Moreover, Sharma et al.[57] studied the possible neuroprotective mechanism of SO against lipopolysaccharide, a bacterial endotoxin, induce neurodegenerative disease by injected intraperitoneally (5 mg/kg) in mice. They found that lipopolysaccharide produced symptoms as impaired motor functions, total locomotor activity, catalepsy and rotarod, increased oxidative burden, enhanced mRNA expression of pro-inflammatory cytokines, and decreased dopamine turnover in striatum. However, spinach leaf extract (50 mg/kg) administration intraperitoneally for 21 days significantly attenuated the lipopolysaccharide-induced behavioral, biochemical, neurochemical, and cellular alterations.

SO possesses the anti-Alzheimer effect using multiple mechanisms. From the literature reviews that can be summarized these mechanisms as following:

Improvement of cognition

The Vitamin B plays a particular role in the memory healing diet. It helps synthesize and regulate the neurotransmitter, which can protect cognitive decline.[58] The study of more than 200 women found that a diet high in folate and vitamin B6, such as that found in spinach and other dark leafy greens, helped improve mental ability and short-term memory.[59]

Antioxidant activity

It was found that the intake of antioxidant-rich diet is effective in reducing the deleterious effects of aging and behavior.[60] It suggested that the combination of polyphenolic compounds found in spinach may show efficacy in Alzheimer's disease.[61]

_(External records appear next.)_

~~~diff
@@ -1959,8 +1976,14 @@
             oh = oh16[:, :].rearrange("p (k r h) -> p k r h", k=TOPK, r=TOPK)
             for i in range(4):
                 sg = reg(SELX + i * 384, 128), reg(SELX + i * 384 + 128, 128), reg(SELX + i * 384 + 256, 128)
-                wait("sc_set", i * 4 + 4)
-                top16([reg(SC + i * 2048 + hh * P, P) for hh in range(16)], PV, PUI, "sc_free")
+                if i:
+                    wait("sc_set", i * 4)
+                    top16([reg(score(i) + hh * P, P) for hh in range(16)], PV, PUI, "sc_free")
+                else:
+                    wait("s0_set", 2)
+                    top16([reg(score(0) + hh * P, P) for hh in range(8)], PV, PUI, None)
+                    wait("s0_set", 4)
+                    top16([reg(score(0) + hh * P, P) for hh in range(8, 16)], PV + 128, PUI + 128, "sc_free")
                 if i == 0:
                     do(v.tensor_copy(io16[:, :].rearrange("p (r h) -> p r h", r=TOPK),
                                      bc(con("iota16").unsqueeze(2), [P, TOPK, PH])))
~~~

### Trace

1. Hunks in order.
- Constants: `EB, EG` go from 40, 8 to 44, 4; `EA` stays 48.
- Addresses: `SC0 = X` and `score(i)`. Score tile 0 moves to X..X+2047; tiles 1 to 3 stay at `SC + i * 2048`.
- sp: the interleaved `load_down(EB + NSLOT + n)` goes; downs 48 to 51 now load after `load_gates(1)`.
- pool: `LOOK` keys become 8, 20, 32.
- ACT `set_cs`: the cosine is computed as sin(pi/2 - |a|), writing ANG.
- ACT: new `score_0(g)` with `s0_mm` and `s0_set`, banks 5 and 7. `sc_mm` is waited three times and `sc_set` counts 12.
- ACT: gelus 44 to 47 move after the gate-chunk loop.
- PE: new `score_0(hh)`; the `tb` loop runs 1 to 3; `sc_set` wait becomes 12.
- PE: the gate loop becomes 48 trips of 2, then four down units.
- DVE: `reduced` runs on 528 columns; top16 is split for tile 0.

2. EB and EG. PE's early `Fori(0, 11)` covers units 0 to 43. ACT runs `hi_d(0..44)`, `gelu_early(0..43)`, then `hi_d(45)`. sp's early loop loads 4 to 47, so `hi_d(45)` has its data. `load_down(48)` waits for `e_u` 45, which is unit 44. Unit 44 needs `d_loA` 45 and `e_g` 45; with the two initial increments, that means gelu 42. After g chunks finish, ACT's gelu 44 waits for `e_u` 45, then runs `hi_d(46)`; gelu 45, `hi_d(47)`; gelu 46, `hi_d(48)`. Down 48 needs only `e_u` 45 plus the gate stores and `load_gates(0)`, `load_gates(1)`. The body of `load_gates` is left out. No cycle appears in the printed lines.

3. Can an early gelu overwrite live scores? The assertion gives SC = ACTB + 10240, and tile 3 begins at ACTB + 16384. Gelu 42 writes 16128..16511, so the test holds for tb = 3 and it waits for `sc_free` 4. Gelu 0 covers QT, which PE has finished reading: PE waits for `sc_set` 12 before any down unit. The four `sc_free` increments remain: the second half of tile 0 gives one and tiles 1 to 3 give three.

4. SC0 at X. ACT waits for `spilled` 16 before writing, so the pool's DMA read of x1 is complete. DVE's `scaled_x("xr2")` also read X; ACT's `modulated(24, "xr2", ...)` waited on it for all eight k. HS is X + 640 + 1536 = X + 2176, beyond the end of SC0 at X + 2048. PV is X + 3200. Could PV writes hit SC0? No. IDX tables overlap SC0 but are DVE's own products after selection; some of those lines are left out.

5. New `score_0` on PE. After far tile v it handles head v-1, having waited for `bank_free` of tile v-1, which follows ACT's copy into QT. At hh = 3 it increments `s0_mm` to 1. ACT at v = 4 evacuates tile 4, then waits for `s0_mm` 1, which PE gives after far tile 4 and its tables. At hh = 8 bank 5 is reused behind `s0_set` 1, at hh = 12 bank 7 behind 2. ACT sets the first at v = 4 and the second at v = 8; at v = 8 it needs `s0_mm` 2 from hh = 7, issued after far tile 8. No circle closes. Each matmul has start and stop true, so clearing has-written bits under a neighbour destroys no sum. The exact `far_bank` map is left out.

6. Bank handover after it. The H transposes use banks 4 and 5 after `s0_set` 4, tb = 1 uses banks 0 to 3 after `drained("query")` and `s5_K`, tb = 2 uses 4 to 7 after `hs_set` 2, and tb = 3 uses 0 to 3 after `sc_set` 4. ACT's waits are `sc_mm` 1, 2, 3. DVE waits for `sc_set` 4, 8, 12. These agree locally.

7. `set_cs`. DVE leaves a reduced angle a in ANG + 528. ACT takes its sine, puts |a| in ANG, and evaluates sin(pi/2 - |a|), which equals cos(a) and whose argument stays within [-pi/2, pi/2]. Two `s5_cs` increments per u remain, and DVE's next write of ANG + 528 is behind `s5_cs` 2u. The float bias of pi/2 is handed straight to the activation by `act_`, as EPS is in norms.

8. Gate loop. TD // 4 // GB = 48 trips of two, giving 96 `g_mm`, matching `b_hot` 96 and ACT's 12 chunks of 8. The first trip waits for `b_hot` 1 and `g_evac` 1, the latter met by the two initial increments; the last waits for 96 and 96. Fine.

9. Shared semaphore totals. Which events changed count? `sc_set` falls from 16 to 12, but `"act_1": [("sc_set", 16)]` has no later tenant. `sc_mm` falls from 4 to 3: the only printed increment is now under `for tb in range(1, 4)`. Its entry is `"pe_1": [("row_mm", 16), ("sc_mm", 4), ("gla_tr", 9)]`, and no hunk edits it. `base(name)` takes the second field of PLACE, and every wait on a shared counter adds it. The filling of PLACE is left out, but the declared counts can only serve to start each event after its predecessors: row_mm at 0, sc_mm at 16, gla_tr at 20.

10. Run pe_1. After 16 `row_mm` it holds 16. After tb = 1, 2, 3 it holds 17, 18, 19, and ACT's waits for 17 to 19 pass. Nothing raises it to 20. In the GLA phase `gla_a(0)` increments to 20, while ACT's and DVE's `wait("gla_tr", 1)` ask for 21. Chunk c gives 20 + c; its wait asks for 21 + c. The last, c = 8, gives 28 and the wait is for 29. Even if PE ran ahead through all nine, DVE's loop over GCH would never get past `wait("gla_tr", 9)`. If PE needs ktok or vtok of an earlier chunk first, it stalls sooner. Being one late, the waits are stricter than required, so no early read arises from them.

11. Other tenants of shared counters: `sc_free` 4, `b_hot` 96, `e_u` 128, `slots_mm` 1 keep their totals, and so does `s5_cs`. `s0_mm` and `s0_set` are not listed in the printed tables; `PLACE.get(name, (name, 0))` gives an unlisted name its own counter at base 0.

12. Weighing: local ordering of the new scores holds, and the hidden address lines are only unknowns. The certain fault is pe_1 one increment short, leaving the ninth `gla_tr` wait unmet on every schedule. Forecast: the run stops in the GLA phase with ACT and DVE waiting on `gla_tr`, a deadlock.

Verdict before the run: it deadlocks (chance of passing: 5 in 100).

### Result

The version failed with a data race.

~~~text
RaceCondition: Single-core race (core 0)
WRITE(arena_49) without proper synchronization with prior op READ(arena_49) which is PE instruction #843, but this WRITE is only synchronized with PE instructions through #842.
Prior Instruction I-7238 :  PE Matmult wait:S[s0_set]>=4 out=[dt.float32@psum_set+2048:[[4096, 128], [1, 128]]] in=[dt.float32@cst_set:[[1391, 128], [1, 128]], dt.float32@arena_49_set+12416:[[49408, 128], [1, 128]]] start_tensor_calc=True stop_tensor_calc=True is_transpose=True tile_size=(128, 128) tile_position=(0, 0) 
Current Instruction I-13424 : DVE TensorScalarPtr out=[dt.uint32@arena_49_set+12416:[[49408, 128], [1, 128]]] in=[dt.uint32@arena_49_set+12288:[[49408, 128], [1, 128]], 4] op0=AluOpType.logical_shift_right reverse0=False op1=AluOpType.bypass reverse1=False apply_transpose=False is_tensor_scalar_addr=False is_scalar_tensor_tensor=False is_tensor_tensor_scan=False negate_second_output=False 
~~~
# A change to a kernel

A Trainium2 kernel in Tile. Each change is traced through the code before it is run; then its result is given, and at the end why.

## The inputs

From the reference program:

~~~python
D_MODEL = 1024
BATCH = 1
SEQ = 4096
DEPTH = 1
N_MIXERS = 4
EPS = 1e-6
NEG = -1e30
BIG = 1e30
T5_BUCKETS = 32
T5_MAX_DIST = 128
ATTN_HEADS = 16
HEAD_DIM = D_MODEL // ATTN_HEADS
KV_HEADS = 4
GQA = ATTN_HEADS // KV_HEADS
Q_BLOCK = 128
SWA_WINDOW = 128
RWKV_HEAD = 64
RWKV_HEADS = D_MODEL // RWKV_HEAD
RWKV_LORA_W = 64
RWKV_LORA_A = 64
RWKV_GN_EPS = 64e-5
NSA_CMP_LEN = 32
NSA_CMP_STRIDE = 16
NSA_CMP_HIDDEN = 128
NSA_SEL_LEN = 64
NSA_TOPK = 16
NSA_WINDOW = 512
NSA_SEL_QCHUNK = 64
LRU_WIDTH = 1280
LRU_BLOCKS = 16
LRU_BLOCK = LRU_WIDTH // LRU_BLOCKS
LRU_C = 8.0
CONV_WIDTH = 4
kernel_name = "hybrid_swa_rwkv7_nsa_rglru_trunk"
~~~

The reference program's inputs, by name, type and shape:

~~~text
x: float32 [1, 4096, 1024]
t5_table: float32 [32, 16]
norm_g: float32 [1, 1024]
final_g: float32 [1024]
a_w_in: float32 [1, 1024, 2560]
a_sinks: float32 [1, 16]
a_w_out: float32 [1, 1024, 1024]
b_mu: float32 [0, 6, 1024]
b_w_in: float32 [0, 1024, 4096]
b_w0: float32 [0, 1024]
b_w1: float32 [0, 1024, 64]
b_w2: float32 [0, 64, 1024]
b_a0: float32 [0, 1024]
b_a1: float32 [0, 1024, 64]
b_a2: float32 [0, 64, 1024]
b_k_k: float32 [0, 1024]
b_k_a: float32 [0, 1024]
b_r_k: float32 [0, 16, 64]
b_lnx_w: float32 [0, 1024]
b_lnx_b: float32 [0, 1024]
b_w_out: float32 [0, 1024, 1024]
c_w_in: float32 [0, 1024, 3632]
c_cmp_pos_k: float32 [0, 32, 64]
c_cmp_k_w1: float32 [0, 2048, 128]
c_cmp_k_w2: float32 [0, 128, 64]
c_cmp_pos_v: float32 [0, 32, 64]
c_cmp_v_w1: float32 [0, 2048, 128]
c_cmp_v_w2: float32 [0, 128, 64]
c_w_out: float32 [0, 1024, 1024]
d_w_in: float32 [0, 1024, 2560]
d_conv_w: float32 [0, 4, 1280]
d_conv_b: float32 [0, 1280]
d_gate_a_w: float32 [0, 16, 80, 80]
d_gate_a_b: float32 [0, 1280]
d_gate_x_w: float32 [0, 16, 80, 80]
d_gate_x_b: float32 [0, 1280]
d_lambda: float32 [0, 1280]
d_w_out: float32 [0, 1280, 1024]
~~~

Protection against senile plaques

Flavonoids, i.e., kaempferol, apigenin, luteolin, and quercetin significantly lowered the β-amyloid-induced neuronal death and increase in reactive oxygen species production. Hence, the flavonoids-rich spinach is able to protect Alzheimer's disease against β-amyloid peptides and/or oxidative stress-induced toxicities.[62]

Anticholinesterase activity

One of the currently available drugs is rivastigmine, acetylcholinesterase inhibitor. Hence, the natural plants, which show anticholinesterase activities, will be the candidates for anti-Alzheimer's disease. Boga et al.[63] found the high amount of anticholinesterase activities from the dichloromethane, ethanol, and water extracts of spinach.

CONCLUSION

It was suggested that an increase in acetylcholine in the hippocampus may be the neurochemicals basis for improved learning and memory. The other mechanism is a neurogenic growth promoter that will increase in survival, growth, and development of the newborn neurons, critical for the repair, and restoration of the normal neural circuitry in various diseases, especially Alzheimer's disease. The present article reviews that SO may also be the anti-Alzheimer's plant.

Financial support and sponsorship

Nil.

Conflicts of interest

There are no conflicts of interest.

Wannee Jiraungkoorskul

ABOUT AUTHOR

Wannee Jiraungkoorskul, is currently working as Assistant Professor in Department of Pathobiology, Faculty of Science, Mahidol University, Thailand. She received her B.Sc. in Medical Technology, M.Sc. in Physiology, and Ph.D. in Biology. Dr. Wannee Jiraungkoorskul's current research interests are aquatic toxicopathology and efficiency of medicinal herbs.